Я отрицательно замотала головой. Звучит страшно, но про карцеры я ничего не слышала.
– Значит, у тебя все впереди, – сказала надзирательница. – Если будешь плохо себя вести. Перевоспитание бывает очень болезненным. Тяжелым. Но оно необходимо. Ты поняла меня?
– Поняла, – ответила я и шмыгнула носом. Снова потекли сопли. Это от холода. – Я постараюсь вести себя хорошо, миссис Лафайет.
– Я на это надеюсь.
Коридор разветвился, и мы свернули направо. Левое крыло принадлежало отделению мальчиков. И туда, заходить было запрещено, так же, как и мальчикам, было запрещено входить в крыло девочек.
Перед нами возникла огромная дверь с табличкой: «Отделение девочек». Надзирательница сняла с пояса связку ключей, и одним из них, тот, что был больше других, отперла дверь. Петли двери пронзительно заскрипели, и вскоре, мы оказались в отделении.
Это был тот же коридор, но по обе стороны он имел множество спален. Оттуда выглядывали дети и с любопытством глазели на меня. Я была новенькая, а новенькие всегда всем интересны. Я слышала, как дети обсуждали меня.
– Это что, мальчишка? – донеслось до меня.
– Накой мальчишка в отделении девочек? – послышалось в ответ.
– Это не мальчишка, – услышала я еще. – Это девочка.
– Какая-то она слишком безобразная для девочки.
– Вспомни себя в первый день, когда миссис Гухтер обкорнала твои волосы.
Я ни на кого не смотрела, и лишь изредка, едва поспевая за широко шагающей миссис Лафайет, выглядывала исподлобья.
– Все по койкам! – закричала надзирательница, и дети тут же подчинились. – Или кто-то захотел провести ночь в карцере?! Я могу вам это устроить. Там сегодня особенно сыро.
Мы дошли до конца коридора и вошли в комнату по правой стороне. Здесь сильно пахло мочой. Кто-то из девочек, очевидно, писался.

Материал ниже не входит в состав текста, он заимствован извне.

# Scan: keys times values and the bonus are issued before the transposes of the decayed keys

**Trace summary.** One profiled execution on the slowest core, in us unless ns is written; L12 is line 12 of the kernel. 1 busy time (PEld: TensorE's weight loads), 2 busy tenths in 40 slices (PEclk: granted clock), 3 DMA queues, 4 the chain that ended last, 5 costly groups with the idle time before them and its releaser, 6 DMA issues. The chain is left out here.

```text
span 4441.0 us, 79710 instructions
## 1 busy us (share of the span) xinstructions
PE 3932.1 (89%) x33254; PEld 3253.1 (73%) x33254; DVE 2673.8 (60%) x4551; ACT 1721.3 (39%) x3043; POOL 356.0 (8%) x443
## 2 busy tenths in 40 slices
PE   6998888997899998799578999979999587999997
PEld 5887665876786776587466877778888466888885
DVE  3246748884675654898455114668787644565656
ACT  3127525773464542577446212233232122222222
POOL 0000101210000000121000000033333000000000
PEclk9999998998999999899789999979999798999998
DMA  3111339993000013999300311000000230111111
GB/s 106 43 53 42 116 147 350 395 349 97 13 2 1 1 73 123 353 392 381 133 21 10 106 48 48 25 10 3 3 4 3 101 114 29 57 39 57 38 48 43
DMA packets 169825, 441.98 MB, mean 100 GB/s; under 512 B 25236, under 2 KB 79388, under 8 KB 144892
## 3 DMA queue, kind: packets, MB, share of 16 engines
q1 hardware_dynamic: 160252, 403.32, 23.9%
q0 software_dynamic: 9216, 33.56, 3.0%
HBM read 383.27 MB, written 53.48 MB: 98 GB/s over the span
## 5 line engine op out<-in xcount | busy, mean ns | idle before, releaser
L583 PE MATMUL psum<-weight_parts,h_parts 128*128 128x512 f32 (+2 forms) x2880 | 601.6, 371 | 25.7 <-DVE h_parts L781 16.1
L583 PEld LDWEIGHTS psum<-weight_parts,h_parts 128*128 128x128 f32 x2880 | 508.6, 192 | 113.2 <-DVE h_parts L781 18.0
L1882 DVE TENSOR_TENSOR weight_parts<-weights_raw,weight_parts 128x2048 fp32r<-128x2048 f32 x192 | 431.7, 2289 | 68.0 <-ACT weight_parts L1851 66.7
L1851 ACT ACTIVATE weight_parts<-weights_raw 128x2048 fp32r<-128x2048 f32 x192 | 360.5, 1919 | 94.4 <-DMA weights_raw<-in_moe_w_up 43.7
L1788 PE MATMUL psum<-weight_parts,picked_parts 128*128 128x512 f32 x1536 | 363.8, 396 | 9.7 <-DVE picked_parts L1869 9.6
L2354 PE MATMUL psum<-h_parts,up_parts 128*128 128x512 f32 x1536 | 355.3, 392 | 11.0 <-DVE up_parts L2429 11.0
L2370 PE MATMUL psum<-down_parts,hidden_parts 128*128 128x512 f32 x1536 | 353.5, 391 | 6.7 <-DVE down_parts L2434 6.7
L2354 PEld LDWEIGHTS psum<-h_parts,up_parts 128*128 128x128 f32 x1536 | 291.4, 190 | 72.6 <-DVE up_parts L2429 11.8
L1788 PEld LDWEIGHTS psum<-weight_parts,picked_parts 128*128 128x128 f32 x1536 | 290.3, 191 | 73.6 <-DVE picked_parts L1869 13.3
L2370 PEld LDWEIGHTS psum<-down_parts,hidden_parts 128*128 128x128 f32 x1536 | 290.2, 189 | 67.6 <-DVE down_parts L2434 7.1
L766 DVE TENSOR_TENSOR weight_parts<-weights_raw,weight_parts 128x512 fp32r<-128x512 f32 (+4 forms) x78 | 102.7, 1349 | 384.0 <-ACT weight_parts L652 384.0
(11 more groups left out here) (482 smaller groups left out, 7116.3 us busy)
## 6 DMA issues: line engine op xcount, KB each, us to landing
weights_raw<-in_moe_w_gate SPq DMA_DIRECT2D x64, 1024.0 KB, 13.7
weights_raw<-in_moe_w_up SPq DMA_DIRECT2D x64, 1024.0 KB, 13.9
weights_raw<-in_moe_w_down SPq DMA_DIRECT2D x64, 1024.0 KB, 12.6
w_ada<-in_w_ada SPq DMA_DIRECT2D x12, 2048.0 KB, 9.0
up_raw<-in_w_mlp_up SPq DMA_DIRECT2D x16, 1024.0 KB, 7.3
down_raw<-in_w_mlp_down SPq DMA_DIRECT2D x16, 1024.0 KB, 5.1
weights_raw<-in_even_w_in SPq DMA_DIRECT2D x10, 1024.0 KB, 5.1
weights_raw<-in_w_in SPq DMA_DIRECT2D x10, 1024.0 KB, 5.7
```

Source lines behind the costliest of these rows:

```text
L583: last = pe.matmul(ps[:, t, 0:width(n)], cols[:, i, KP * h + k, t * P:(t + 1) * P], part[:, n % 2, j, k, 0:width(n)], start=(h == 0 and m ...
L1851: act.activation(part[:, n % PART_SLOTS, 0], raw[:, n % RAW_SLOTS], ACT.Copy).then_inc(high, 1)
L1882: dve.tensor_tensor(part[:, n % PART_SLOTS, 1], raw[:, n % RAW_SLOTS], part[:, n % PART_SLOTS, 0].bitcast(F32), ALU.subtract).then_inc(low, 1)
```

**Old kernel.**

– Твое место, – сказала мне миссис Лафайет, указывая на кровать у самой двери. – Под подушкой ночная пижама. Туалет на ночь закрывается, ходить в горшок. Он у тебя под койкой. Утром сама его выносишь. Теперь спать. На ужин ты опоздала, так что до завтра придется поголодать.
Больше Агнесса Лафайет ничего не сказала. Она расправила плечи, оглядела девочек и ушла.
Свет в комнате так и не включили, и пришлось заправлять постельное белье в темноте. Оно и к лучшему – никто не будет на меня глазеть.
Белье настолько прогнило, что рассыпалось, прямо у меня в руках! От любого неловкого движения, оно рвалось.
Девочки еще не спали, и лежа в своих постелях, они о чем-то шептались. Наверное, обо мне. Но я старалась не слушать их, и, покончив, наконец, с пододеяльником, легла, отвернулась от всего мира к стене и разрешила себе немного поплакать. Я думала о своем отце. Он предал меня. Он меня обманул, потому что здесь не интернат для детей, а самая настоящая тюрьма! Я хочу сбежать отсюда.
С этими мыслями я и уснула. Мне снился дом. Мамина спальня. Мама была жива и когда я вошла в гостиную, она уже ждала меня там и рассказала, что вылечилась. Болезнь ушла. Стоя в дверях гостиной, и не в силах сделать к матери даже шага – я рыдала.